Na primeira pessoa! O Cancro e eu!

NO MATTER WHAT!!!
Não importa o quê!!!

Não tenho medo de morrer, tenho medo de não viver o próximo instante. Sónia Sultuane

No dia 22 Dezembro de 2015, foi-me diagnosticado o segundo cancro, este no sistema linfático. Que grande presente de Natal. Ninguém esta preparado para ouvir novamente: Estas com cancro!!! Outra vez?! e este com uma gravidade muito maior, de um cancro para o outro estava na tal janela dos cinco anos. Teria que fazer quimioterapia e radioterapia. Estava agora com quarenta e cinco anos. Pensei, desisto? Luto? Terei hipóteses? Vou sofrer novamente? Tinha acabado de perder uma irmã, também com cancro, tinha um turbilhão de dúvidas de medos de incertezas, mas a minha teimosia e o meu amor pela vida fez com que fosse a luta. Enchi-me de coragem e determinação e no dia 6 de Janeiro de 2016 comecei os meus tratamentos na África do Sul, para onde fui viver durante seis meses, longe de casa, da família mais alargada e dos amigos.

Primeiro vem o… outra vez eu? porquê? e depois vem o pânico, o medo, o desespero!!! o medo de morrer.

O cancro linfático, é o cancro que afecta os gânglios linfáticos que temos pelo corpo.

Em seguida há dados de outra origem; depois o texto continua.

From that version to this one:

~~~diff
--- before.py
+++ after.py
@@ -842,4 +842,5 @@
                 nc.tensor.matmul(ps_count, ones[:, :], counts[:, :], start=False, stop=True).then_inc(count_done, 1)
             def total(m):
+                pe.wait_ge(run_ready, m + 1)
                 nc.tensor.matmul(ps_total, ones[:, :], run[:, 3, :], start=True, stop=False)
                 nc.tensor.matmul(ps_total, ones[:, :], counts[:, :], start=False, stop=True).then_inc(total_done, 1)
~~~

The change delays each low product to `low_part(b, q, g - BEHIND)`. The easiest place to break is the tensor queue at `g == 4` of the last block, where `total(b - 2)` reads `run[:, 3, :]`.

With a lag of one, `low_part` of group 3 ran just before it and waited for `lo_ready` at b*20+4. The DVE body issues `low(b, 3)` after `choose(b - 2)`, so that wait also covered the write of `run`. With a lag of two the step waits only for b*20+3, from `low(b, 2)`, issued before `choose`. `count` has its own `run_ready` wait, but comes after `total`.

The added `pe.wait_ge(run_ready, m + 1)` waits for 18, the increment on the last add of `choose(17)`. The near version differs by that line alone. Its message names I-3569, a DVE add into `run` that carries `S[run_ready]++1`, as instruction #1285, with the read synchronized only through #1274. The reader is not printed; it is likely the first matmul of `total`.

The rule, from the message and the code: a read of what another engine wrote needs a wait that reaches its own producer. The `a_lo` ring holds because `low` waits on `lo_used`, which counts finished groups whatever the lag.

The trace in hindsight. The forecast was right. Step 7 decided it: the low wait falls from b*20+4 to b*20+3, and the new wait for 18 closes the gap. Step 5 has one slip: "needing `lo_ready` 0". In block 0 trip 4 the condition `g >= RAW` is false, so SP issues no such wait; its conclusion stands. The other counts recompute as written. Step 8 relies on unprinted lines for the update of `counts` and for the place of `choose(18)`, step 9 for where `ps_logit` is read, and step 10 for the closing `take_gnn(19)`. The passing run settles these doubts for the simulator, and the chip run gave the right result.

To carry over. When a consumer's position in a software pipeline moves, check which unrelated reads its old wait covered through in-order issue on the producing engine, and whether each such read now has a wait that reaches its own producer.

Em linguagem mais simples que afecta o sangue branco do corpo.

Quem tem cancro é porque é mau, porque guarda rancor no coração, porque é mal resolvido/a. Os bebés nascem com cancro e as crianças ficam com cancro também!!! eles tiveram tempo de odiar ou guardar qualquer rancor por alguém? Ouvi isso várias vezes!!!Não deixe que a maldade, a estupidez e a ignorância dos outros, ainda lhe afete mais, já chega a sua condição clínica, mental, espiritual e também financeira com certeza, para que ainda aceite gente tóxica perto de si. Não deixe nem permita que gente assim, chegue perto de si, pois tornam-se piores do que o próprio cancro. Eles não sabem o que dizem, nem nunca estiveram na sua pele.

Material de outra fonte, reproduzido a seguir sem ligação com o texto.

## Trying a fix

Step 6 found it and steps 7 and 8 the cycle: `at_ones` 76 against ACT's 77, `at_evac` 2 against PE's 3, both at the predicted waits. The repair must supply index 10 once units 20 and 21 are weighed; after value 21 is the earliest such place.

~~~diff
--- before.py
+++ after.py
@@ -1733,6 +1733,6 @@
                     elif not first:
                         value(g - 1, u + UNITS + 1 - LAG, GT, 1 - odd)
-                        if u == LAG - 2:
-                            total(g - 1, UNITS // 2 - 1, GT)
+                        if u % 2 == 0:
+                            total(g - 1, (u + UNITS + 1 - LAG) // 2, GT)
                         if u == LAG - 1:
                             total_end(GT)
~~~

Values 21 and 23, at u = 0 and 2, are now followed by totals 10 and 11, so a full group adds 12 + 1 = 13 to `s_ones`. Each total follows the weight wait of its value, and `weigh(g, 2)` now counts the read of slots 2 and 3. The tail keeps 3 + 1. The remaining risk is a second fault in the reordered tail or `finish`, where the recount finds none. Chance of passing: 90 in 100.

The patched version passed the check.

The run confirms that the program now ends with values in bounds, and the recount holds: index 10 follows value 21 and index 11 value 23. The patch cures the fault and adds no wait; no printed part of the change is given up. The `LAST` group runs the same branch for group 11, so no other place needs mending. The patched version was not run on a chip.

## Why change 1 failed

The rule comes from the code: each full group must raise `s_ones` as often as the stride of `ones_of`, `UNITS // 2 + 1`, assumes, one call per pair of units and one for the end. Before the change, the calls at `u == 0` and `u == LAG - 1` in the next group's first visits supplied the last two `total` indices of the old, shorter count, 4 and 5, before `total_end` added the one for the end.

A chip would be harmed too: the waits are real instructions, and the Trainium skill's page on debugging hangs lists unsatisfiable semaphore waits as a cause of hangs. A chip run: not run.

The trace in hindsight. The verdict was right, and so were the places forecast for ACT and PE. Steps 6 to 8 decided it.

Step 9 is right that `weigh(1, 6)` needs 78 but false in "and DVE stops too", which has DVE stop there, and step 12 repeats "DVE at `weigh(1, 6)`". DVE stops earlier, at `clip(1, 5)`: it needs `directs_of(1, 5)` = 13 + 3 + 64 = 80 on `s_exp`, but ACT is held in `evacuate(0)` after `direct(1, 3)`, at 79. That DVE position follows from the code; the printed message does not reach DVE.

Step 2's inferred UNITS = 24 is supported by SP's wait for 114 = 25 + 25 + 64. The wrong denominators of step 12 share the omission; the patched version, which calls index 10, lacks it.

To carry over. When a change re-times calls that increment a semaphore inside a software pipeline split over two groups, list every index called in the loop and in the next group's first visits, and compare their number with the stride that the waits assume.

Há vários e diferentes tipos de cancros e os efeitos são diferentes de pessoa para pessoa, eu tive:

Estive anos a sofrer sem saber o que tinha
Tinha muito cansaço
Tinha muitas infecções urinárias repetidamente com sangue
Perdi muito peso
Perdi a massa muscular
Perdi o apetite
Estava sempre com sono, bastava encostar-me a qualquer sítio adormecia abruptamente
Tinha desmaios estranhos (quase que fechar os olhos e abrir em seguida, e perdia os sentidos e a noção de que tudo tinha desaparecido).
Tinha um mau estar geral sem explicação

Há diferentes tratamentos, dependendo do cancro que se têm, onde esta localizado, e o estágio do mesmo, que vai do estágio 1 (o mais leve) até ao estágio 5.

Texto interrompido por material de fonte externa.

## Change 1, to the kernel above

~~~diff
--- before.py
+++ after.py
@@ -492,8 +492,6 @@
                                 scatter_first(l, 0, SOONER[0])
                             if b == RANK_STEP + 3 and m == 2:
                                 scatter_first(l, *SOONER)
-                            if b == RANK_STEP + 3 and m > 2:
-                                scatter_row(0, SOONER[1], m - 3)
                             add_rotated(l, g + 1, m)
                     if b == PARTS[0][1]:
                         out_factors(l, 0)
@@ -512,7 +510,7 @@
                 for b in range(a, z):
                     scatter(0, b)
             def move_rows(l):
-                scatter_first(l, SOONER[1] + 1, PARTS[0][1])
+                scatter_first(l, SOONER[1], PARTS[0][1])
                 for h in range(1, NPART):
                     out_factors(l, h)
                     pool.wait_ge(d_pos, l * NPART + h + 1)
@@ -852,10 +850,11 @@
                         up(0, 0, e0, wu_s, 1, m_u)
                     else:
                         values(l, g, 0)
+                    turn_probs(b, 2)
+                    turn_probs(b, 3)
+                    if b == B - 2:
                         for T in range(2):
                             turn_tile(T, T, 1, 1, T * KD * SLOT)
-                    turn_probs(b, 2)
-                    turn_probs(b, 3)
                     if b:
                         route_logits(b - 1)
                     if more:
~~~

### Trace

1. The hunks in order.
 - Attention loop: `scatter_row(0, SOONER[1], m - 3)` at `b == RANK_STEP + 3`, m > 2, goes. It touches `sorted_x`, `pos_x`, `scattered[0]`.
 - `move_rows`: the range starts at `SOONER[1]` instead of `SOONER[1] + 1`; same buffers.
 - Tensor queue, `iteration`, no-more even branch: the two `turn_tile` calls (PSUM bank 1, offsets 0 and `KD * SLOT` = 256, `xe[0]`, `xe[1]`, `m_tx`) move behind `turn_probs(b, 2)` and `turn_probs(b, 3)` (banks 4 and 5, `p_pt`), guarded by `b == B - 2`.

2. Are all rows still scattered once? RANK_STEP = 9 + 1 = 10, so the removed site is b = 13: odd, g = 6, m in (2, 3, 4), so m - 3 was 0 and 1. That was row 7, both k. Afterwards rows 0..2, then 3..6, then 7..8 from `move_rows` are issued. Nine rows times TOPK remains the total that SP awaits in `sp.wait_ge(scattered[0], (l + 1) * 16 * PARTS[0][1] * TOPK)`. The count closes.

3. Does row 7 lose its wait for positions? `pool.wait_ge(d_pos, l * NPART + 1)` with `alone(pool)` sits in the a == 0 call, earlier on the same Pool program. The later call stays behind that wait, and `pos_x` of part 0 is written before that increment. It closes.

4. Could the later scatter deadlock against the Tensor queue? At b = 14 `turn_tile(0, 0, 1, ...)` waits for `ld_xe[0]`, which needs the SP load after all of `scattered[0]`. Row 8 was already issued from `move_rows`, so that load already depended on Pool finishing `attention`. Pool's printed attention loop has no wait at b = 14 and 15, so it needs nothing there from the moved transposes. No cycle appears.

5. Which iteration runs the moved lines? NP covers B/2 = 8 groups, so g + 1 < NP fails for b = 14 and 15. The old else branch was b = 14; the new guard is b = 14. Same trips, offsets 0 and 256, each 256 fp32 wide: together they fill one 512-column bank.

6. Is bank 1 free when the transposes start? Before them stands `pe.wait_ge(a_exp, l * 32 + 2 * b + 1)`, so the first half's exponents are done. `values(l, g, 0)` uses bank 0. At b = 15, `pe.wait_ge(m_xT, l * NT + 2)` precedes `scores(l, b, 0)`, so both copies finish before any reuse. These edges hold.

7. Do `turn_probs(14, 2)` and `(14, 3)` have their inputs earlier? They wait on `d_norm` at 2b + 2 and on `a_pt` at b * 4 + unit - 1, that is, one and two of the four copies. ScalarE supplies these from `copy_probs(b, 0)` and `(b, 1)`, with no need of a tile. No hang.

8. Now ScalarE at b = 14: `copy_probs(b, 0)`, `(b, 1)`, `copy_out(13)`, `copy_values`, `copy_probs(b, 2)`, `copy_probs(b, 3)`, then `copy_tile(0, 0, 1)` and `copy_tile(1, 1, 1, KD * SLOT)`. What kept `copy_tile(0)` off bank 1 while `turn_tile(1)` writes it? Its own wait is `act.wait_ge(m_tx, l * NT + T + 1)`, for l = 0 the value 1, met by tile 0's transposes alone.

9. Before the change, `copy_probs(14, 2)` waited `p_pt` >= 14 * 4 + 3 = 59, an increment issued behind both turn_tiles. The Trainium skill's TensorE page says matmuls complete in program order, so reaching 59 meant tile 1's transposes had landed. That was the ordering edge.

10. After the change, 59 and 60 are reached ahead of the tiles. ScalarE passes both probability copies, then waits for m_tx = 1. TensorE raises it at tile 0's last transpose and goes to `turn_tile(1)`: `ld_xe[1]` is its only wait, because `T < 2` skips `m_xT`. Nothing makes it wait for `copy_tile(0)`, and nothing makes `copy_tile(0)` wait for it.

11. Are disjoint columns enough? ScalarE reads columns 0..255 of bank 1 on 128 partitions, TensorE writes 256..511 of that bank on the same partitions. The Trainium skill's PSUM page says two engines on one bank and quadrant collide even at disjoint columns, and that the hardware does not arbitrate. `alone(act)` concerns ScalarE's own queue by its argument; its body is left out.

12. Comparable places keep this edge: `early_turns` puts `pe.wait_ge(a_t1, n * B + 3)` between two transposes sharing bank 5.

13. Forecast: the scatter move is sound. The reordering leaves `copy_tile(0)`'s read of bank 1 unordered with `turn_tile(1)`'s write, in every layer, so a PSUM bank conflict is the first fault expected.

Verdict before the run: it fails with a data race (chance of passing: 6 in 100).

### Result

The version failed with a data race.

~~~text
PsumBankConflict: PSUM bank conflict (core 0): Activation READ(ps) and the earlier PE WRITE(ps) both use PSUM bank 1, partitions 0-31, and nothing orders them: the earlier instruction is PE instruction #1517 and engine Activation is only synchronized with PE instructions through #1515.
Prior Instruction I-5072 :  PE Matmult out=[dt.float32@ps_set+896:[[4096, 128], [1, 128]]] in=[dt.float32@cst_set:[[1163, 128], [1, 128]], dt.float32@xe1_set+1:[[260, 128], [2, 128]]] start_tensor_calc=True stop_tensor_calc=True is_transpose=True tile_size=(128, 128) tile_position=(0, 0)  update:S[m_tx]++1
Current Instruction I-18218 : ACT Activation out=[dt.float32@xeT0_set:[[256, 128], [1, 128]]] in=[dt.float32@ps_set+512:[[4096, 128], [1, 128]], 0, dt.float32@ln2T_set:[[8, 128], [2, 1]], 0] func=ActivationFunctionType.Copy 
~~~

Quimioterapia: geralmente são injeções intravenosas, o tratamento pode ser feito em minutos ou podem ser horas seguidas. Pode ser um único tratamento, num único dia, ou vários dias, podem levar meses ou anos. Depende do cancro e do estágio do cancro.

Eu tive que fazer várias sessões de quimioterapia e o meu tratamento durou alguns meses. Dos muitos sintomas que tive o mais assustador é sentir-mos o esvaziar da vida fisicamente, e espiritualmente o medo instala-se a cada sessão, temos que ter uma fé muito grande e nunca deixar que Deus desapareça de dentro de nós, temos que nos agarrar a vida incansavelmente durante o tratamento.

Tive uma reação pouco usual quando fazia as minhas sessões de quimioterapia, assim que a droga propriamente dita entrava nas minhas veias tinha um ardor terrível (como se me estivessem a injectar álcool pelo corpo, era horrível, depois de três horas a receber medicamentos nas veias, completamente saturada e cansada, a última hora que era a tal da droga, queria sempre fugir, era como entrar numa banheira cheia de álcool e eu toda cortada, chegava a gritar e a chorar as vezes de tanta dor), e tinha outra reação, começava a coçar a cabeça e o peito, acabei por me ferir e fiquei muitos meses com essas zonas todas negras. Chega a um momento que as veias dos braços não aguentam mais e “fogem” e passamos a fazer o tratamento nas veias das mãos, a dor é terrível. Alguma vez pensei em desistir?, Várias! mas a vontade de viver sempre foi maior do que a vontade de morrer.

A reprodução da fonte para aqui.